Problem requirements: Beneath this task are records; print exactly the stretch of them from the line with "T.matmul(pdt, lhsT=xnT[:, k, 4:132], rhs=wdtT[:, k], start=(k" through the line with "pS = [bank[1], bank[4]]", both ends included.

Collected data entries:
■ ■ ■ ■ ■ ■ ■
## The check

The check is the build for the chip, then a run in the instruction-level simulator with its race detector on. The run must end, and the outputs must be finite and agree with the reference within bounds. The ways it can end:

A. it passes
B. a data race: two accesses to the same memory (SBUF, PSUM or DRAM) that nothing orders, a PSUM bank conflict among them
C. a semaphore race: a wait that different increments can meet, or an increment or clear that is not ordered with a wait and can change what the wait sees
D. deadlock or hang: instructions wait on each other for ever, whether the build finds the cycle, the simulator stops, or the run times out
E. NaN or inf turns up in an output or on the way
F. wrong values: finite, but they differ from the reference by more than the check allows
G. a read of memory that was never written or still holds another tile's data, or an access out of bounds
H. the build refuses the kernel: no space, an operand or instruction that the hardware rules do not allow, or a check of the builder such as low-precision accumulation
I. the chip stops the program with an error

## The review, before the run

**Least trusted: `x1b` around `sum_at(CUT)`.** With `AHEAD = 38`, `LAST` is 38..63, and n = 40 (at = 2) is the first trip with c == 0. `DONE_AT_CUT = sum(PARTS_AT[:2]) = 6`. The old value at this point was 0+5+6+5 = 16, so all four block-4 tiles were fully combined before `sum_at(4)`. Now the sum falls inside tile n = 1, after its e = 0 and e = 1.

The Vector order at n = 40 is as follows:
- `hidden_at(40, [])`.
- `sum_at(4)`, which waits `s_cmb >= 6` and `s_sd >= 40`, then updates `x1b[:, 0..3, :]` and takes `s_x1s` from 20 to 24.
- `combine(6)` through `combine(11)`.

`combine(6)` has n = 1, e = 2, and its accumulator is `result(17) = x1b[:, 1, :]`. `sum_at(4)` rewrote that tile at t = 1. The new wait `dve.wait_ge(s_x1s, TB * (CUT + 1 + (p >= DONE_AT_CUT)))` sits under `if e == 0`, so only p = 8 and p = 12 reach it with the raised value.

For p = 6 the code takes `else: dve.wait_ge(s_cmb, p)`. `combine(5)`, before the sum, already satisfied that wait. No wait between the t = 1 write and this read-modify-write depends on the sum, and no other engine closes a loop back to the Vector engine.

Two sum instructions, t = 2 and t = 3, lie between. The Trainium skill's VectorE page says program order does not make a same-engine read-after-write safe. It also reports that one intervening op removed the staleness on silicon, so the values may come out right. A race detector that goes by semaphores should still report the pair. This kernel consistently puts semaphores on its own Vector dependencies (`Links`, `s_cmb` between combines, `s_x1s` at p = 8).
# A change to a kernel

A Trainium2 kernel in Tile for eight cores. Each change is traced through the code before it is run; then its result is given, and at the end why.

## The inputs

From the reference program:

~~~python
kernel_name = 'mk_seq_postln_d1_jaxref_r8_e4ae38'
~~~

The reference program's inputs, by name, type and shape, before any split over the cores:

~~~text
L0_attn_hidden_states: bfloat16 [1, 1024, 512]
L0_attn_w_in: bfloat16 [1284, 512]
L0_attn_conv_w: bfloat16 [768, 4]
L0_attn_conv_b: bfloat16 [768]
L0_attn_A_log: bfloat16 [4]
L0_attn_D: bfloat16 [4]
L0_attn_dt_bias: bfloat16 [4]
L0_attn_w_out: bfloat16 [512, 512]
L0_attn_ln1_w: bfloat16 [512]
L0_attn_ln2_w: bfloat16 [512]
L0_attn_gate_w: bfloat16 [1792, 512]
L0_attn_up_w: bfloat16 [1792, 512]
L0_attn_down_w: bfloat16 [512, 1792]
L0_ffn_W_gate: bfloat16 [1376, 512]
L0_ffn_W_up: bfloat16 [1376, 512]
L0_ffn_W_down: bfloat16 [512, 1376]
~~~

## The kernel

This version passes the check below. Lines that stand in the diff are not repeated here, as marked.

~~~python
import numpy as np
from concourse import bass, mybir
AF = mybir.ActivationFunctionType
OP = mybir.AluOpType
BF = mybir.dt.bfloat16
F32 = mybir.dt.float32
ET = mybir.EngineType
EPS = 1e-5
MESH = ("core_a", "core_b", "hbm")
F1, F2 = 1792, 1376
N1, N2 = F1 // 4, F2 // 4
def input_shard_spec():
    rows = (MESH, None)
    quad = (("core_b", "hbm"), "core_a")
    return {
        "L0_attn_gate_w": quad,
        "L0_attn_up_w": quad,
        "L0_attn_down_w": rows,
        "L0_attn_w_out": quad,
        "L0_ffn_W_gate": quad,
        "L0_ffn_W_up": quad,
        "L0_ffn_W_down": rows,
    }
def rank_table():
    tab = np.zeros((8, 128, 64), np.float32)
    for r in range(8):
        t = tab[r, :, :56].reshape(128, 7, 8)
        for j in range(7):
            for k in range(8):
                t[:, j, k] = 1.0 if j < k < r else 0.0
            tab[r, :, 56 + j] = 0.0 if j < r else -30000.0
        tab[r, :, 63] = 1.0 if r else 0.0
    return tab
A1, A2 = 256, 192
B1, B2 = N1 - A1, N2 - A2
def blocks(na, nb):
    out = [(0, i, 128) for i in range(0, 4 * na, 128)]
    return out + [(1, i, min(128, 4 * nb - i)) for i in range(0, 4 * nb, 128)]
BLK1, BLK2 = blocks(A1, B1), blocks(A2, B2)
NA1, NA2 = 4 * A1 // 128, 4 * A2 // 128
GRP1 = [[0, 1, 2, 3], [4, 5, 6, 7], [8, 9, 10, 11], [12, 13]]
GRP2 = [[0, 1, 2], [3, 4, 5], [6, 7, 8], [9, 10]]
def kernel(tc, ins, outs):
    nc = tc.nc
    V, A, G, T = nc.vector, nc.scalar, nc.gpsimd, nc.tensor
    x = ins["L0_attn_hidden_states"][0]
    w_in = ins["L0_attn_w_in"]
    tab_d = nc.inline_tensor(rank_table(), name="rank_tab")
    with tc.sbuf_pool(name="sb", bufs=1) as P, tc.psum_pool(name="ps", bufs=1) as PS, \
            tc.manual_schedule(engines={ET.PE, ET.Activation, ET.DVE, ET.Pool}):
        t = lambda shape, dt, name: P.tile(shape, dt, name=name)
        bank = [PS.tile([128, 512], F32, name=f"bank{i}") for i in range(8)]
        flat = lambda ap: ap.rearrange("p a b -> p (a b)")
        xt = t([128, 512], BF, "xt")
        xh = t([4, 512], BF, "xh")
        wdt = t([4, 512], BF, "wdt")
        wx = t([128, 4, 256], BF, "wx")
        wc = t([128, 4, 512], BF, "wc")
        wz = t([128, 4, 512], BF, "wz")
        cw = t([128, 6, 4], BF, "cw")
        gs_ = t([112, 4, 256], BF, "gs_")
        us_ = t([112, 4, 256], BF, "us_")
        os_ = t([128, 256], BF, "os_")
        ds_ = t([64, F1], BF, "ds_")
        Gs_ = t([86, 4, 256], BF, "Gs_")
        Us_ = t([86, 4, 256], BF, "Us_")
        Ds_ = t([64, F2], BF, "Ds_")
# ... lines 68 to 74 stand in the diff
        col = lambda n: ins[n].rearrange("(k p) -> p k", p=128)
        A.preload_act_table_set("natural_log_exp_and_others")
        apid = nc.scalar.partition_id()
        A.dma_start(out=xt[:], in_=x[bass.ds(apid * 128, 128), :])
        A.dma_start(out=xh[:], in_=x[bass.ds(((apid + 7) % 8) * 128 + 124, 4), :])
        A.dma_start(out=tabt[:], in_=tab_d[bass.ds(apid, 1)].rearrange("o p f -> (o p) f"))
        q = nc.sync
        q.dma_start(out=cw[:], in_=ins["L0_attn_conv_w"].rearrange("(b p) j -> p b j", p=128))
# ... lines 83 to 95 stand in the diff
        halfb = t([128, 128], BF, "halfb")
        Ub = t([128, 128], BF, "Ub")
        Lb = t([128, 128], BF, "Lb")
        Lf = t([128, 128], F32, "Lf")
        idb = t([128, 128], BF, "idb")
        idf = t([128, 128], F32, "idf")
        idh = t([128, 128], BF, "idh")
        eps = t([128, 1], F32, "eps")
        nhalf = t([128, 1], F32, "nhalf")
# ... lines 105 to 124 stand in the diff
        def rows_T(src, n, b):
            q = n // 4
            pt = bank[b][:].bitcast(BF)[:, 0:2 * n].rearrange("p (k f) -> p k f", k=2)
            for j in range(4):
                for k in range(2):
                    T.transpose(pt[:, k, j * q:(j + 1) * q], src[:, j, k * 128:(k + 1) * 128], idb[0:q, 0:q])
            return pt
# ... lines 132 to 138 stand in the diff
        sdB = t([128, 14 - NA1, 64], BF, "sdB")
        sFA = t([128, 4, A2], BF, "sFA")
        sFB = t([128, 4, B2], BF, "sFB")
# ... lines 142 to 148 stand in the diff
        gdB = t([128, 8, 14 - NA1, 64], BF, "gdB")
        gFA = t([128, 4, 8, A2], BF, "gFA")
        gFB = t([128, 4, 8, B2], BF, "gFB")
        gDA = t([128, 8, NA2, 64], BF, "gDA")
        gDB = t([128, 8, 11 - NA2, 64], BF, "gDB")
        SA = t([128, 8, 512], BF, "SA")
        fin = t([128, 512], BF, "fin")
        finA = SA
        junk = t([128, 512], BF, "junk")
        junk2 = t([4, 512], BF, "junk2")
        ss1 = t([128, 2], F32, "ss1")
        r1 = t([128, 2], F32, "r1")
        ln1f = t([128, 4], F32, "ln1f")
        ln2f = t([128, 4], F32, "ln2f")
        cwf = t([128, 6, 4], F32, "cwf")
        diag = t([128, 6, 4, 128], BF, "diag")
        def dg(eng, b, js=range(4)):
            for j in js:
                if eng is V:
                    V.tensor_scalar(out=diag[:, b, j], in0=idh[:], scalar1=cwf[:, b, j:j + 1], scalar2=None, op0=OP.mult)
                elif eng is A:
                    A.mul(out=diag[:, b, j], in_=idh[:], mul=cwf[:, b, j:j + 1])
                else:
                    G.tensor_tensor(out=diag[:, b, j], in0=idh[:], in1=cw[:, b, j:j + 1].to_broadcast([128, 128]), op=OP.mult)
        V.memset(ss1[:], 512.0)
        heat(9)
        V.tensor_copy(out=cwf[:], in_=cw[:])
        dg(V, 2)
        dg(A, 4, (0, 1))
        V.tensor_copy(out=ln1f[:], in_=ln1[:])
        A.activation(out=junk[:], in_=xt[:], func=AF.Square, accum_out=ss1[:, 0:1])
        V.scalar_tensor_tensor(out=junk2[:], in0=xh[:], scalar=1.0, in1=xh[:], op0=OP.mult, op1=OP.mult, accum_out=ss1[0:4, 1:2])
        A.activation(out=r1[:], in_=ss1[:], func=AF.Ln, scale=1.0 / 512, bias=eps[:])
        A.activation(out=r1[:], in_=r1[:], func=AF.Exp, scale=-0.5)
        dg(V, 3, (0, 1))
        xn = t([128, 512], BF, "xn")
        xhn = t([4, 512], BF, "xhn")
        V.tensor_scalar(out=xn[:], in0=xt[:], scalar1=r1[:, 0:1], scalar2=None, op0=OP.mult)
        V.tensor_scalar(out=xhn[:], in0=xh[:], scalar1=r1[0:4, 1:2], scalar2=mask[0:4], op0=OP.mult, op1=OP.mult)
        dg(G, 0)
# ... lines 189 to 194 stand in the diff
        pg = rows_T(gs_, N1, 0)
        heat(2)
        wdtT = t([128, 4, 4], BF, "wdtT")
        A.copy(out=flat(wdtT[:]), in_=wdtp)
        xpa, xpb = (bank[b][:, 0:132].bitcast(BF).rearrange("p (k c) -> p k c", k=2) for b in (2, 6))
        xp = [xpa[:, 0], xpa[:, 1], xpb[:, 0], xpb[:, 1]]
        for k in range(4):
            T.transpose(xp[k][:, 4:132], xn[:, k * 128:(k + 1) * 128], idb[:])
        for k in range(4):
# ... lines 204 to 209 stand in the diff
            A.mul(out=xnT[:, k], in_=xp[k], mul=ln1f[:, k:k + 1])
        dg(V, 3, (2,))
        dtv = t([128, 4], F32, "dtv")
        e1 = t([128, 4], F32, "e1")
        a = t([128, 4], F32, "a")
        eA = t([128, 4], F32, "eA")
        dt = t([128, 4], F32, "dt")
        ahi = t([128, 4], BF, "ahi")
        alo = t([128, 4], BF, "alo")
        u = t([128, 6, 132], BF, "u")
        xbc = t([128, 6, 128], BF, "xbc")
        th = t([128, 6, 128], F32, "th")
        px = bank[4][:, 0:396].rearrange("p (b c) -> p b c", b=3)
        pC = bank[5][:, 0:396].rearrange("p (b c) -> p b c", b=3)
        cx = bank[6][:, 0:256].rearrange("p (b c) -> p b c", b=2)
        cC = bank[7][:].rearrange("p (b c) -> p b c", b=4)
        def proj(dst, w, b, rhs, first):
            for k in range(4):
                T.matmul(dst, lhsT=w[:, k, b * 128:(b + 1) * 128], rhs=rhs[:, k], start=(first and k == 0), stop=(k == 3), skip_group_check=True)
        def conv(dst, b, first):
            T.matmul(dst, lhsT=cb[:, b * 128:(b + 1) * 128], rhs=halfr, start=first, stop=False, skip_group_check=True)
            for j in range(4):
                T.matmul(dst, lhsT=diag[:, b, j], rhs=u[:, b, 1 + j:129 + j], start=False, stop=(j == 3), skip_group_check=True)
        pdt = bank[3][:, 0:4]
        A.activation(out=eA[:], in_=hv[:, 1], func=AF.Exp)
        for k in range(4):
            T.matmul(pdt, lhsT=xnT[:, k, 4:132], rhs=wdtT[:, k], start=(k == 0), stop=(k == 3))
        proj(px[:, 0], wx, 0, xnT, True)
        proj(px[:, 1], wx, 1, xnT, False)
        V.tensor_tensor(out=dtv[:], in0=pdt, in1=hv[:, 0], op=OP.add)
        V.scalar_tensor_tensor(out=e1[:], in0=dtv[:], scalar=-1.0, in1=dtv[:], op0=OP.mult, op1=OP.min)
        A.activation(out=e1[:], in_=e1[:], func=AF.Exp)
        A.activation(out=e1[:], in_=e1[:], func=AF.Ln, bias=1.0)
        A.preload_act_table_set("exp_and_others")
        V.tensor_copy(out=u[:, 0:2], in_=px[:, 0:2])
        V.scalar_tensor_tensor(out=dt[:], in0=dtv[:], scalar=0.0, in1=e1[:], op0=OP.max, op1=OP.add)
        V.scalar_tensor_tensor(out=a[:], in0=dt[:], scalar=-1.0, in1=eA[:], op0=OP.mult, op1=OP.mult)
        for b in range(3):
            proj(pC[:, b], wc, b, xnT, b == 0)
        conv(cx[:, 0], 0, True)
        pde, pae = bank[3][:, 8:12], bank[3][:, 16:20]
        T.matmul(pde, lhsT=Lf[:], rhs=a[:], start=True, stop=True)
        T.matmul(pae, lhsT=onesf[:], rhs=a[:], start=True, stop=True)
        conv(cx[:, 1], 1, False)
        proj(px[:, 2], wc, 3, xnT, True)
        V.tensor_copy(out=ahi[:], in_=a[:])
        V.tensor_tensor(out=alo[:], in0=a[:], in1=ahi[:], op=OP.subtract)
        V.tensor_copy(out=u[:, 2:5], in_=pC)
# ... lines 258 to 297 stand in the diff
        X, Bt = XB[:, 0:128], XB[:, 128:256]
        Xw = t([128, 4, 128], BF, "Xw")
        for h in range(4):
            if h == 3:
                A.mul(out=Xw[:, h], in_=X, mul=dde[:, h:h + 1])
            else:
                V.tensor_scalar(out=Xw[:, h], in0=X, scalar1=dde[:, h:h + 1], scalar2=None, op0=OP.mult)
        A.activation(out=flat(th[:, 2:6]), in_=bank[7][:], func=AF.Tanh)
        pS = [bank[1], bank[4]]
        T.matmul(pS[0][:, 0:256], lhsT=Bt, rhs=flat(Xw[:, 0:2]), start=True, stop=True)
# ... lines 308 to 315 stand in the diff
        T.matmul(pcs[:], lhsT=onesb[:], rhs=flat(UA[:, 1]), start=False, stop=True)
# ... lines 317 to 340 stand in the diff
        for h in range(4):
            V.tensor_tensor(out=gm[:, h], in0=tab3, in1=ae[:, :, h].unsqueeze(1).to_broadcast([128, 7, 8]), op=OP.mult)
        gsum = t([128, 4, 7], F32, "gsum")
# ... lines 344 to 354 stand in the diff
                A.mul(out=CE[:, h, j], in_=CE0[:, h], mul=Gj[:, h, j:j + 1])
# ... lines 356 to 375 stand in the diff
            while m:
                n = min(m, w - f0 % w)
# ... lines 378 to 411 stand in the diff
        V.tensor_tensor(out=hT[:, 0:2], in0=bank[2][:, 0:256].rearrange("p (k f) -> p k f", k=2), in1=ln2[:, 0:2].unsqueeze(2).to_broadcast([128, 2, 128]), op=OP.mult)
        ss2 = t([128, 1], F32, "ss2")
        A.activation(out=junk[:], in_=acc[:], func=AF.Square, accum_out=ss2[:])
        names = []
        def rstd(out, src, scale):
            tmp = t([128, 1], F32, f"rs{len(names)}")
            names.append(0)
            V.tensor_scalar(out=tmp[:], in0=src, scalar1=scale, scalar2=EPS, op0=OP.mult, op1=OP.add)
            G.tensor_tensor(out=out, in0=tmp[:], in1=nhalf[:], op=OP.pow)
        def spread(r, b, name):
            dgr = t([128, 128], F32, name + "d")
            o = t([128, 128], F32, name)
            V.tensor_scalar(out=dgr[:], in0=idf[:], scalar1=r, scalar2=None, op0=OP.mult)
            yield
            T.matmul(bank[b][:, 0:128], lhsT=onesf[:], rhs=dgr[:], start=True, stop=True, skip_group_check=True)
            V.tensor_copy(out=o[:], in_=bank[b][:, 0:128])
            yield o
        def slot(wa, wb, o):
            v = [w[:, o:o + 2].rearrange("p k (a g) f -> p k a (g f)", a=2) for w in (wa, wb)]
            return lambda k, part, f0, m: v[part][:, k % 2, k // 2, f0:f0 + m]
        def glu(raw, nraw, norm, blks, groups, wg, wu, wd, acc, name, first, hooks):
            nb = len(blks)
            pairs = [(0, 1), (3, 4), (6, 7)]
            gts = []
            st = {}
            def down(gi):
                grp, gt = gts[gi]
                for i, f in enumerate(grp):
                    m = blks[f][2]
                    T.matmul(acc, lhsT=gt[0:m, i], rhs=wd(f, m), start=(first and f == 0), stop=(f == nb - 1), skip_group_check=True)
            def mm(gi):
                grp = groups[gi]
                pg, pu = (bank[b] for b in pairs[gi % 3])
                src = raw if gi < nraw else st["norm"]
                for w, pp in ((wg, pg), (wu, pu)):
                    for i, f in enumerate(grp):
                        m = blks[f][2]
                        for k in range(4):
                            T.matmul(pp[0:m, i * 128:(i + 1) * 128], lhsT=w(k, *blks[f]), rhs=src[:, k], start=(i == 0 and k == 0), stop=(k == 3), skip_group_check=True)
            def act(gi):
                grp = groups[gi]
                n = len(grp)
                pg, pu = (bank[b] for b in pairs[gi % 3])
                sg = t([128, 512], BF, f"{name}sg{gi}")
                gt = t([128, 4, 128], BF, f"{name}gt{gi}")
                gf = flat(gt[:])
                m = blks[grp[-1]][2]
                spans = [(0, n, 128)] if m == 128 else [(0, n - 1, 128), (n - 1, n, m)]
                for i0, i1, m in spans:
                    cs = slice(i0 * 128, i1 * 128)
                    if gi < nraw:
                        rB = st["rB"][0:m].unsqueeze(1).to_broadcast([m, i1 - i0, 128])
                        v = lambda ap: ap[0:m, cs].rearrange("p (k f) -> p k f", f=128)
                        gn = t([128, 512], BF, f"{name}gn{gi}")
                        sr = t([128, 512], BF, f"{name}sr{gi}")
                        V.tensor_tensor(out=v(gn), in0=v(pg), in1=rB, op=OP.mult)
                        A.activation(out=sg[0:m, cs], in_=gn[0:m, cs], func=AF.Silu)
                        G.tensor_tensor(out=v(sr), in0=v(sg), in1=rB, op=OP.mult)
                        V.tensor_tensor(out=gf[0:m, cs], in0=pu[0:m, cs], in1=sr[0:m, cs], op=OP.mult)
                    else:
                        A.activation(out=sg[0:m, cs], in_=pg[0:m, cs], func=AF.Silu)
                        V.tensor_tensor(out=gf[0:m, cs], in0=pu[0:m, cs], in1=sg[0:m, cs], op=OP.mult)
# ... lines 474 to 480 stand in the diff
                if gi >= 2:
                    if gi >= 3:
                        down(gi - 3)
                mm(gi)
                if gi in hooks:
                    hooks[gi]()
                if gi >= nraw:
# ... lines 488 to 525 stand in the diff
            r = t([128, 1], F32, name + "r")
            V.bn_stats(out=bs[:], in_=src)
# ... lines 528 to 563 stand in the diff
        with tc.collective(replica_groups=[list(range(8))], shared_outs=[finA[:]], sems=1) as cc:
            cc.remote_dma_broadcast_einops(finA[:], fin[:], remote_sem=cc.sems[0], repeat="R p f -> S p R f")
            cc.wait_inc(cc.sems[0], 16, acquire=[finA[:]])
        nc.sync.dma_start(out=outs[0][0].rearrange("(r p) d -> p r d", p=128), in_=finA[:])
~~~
■ ■ ■ ■ ■ ■ ■
Problem solution:
            T.matmul(pdt, lhsT=xnT[:, k, 4:132], rhs=wdtT[:, k], start=(k == 0), stop=(k == 3))
        proj(px[:, 0], wx, 0, xnT, True)
        proj(px[:, 1], wx, 1, xnT, False)
        V.tensor_tensor(out=dtv[:], in0=pdt, in1=hv[:, 0], op=OP.add)
        V.scalar_tensor_tensor(out=e1[:], in0=dtv[:], scalar=-1.0, in1=dtv[:], op0=OP.mult, op1=OP.min)
        A.activation(out=e1[:], in_=e1[:], func=AF.Exp)
        A.activation(out=e1[:], in_=e1[:], func=AF.Ln, bias=1.0)
        A.preload_act_table_set("exp_and_others")
        V.tensor_copy(out=u[:, 0:2], in_=px[:, 0:2])
        V.scalar_tensor_tensor(out=dt[:], in0=dtv[:], scalar=0.0, in1=e1[:], op0=OP.max, op1=OP.add)
        V.scalar_tensor_tensor(out=a[:], in0=dt[:], scalar=-1.0, in1=eA[:], op0=OP.mult, op1=OP.mult)
        for b in range(3):
            proj(pC[:, b], wc, b, xnT, b == 0)
        conv(cx[:, 0], 0, True)
        pde, pae = bank[3][:, 8:12], bank[3][:, 16:20]
        T.matmul(pde, lhsT=Lf[:], rhs=a[:], start=True, stop=True)
        T.matmul(pae, lhsT=onesf[:], rhs=a[:], start=True, stop=True)
        conv(cx[:, 1], 1, False)
        proj(px[:, 2], wc, 3, xnT, True)
        V.tensor_copy(out=ahi[:], in_=a[:])
        V.tensor_tensor(out=alo[:], in0=a[:], in1=ahi[:], op=OP.subtract)
        V.tensor_copy(out=u[:, 2:5], in_=pC)
# ... lines 258 to 297 stand in the diff
        X, Bt = XB[:, 0:128], XB[:, 128:256]
        Xw = t([128, 4, 128], BF, "Xw")
        for h in range(4):
            if h == 3:
                A.mul(out=Xw[:, h], in_=X, mul=dde[:, h:h + 1])
            else:
                V.tensor_scalar(out=Xw[:, h], in0=X, scalar1=dde[:, h:h + 1], scalar2=None, op0=OP.mult)
        A.activation(out=flat(th[:, 2:6]), in_=bank[7][:], func=AF.Tanh)
        pS = [bank[1], bank[4]]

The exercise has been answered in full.